[Start of section]
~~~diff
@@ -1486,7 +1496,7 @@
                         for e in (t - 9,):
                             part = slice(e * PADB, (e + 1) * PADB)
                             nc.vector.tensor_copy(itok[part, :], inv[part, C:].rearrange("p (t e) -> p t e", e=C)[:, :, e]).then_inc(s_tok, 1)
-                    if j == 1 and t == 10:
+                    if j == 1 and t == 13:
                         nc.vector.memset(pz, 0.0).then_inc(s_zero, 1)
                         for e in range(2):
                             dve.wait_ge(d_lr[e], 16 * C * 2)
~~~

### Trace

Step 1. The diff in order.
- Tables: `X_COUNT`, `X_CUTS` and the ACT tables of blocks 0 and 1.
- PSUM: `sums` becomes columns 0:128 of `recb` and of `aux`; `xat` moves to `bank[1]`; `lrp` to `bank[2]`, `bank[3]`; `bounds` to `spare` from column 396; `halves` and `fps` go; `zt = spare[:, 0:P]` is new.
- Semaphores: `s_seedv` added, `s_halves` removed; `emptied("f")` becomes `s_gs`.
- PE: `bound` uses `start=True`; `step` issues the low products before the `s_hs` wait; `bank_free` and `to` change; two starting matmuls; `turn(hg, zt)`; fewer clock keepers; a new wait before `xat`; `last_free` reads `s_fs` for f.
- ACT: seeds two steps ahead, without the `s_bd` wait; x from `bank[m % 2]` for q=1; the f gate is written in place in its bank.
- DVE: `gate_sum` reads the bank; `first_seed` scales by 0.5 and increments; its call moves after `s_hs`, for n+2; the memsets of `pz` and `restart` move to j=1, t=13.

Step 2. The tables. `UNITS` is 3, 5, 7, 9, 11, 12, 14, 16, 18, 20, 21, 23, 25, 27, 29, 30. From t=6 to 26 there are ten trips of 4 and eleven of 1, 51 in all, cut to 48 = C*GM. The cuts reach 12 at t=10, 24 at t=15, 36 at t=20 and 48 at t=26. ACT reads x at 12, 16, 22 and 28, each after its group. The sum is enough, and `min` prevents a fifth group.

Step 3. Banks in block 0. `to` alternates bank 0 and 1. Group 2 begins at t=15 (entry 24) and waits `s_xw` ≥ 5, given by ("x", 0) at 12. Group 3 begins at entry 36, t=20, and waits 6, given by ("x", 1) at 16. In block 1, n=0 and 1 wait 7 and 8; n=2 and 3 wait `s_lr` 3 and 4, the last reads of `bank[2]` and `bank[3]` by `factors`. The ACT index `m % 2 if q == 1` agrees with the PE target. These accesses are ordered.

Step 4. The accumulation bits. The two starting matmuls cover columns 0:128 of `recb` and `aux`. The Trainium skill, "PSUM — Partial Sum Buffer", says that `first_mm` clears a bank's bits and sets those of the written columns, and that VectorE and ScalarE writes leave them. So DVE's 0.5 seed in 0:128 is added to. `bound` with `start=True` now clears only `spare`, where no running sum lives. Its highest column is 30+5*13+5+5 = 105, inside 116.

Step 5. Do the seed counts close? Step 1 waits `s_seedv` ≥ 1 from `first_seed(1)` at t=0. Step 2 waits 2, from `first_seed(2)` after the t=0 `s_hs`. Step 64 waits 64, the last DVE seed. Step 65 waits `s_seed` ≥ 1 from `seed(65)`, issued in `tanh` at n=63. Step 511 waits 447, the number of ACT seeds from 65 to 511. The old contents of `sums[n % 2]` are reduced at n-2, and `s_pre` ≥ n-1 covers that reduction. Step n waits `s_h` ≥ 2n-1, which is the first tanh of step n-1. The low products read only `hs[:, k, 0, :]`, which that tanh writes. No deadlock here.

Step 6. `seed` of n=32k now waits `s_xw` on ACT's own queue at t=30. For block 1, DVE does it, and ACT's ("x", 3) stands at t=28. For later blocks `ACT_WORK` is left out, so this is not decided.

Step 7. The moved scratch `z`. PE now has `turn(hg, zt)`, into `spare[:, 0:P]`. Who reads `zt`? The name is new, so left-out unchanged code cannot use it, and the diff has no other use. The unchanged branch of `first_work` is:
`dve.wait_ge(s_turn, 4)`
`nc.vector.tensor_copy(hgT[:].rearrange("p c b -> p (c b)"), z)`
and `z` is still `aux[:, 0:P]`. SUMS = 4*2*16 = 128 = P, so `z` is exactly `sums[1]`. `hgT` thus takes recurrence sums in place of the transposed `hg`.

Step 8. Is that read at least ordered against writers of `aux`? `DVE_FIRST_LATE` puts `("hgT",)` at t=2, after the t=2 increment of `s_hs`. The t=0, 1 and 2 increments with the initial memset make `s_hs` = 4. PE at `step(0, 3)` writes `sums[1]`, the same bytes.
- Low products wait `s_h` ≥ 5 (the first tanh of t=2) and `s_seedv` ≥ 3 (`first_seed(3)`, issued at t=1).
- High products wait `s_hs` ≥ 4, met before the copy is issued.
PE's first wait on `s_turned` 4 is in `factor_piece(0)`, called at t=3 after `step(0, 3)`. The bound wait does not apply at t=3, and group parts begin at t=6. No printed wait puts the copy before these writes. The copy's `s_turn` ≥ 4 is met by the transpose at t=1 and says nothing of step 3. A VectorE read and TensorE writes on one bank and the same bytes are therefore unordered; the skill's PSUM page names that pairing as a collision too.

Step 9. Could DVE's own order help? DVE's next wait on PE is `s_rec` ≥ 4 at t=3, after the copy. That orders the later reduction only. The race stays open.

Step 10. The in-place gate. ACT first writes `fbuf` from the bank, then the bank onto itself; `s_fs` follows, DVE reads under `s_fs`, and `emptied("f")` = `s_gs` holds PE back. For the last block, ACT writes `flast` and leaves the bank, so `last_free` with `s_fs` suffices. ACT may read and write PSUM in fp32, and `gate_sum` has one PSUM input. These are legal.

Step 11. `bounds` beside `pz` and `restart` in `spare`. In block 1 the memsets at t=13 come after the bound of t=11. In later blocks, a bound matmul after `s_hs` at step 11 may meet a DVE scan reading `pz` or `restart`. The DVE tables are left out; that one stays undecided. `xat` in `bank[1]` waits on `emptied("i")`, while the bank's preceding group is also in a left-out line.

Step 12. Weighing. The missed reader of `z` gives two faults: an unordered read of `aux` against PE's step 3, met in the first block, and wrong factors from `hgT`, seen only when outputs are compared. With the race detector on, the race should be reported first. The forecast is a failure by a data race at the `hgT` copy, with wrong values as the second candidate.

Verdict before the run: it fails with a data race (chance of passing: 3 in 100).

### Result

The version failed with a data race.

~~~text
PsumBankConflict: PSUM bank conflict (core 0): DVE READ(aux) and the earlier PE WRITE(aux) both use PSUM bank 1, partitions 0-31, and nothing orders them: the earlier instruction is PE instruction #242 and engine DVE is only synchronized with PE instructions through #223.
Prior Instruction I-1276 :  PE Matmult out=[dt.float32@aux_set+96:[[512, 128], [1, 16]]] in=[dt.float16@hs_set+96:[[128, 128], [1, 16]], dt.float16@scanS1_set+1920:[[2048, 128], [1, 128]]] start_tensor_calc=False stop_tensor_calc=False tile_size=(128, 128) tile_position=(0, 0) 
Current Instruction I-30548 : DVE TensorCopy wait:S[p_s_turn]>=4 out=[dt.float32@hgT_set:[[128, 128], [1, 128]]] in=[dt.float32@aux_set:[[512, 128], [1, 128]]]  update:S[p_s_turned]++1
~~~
[End of section]
* WHAT YOU ARE ASKED TO DO
For each line above that holds the string "left", provide a copy of that line.

* SOLVED EXERCISE
Step 6. `seed` of n=32k now waits `s_xw` on ACT's own queue at t=30. For block 1, DVE does it, and ACT's ("x", 3) stands at t=28. For later blocks `ACT_WORK` is left out, so this is not decided.
Step 7. The moved scratch `z`. PE now has `turn(hg, zt)`, into `spare[:, 0:P]`. Who reads `zt`? The name is new, so left-out unchanged code cannot use it, and the diff has no other use. The unchanged branch of `first_work` is:
Step 11. `bounds` beside `pz` and `restart` in `spare`. In block 1 the memsets at t=13 come after the bound of t=11. In later blocks, a bound matmul after `s_hs` at step 11 may meet a DVE scan reading `pz` or `restart`. The DVE tables are left out; that one stays undecided. `xat` in `bank[1]` waits on `emptied("i")`, while the bank's preceding group is also in a left-out line.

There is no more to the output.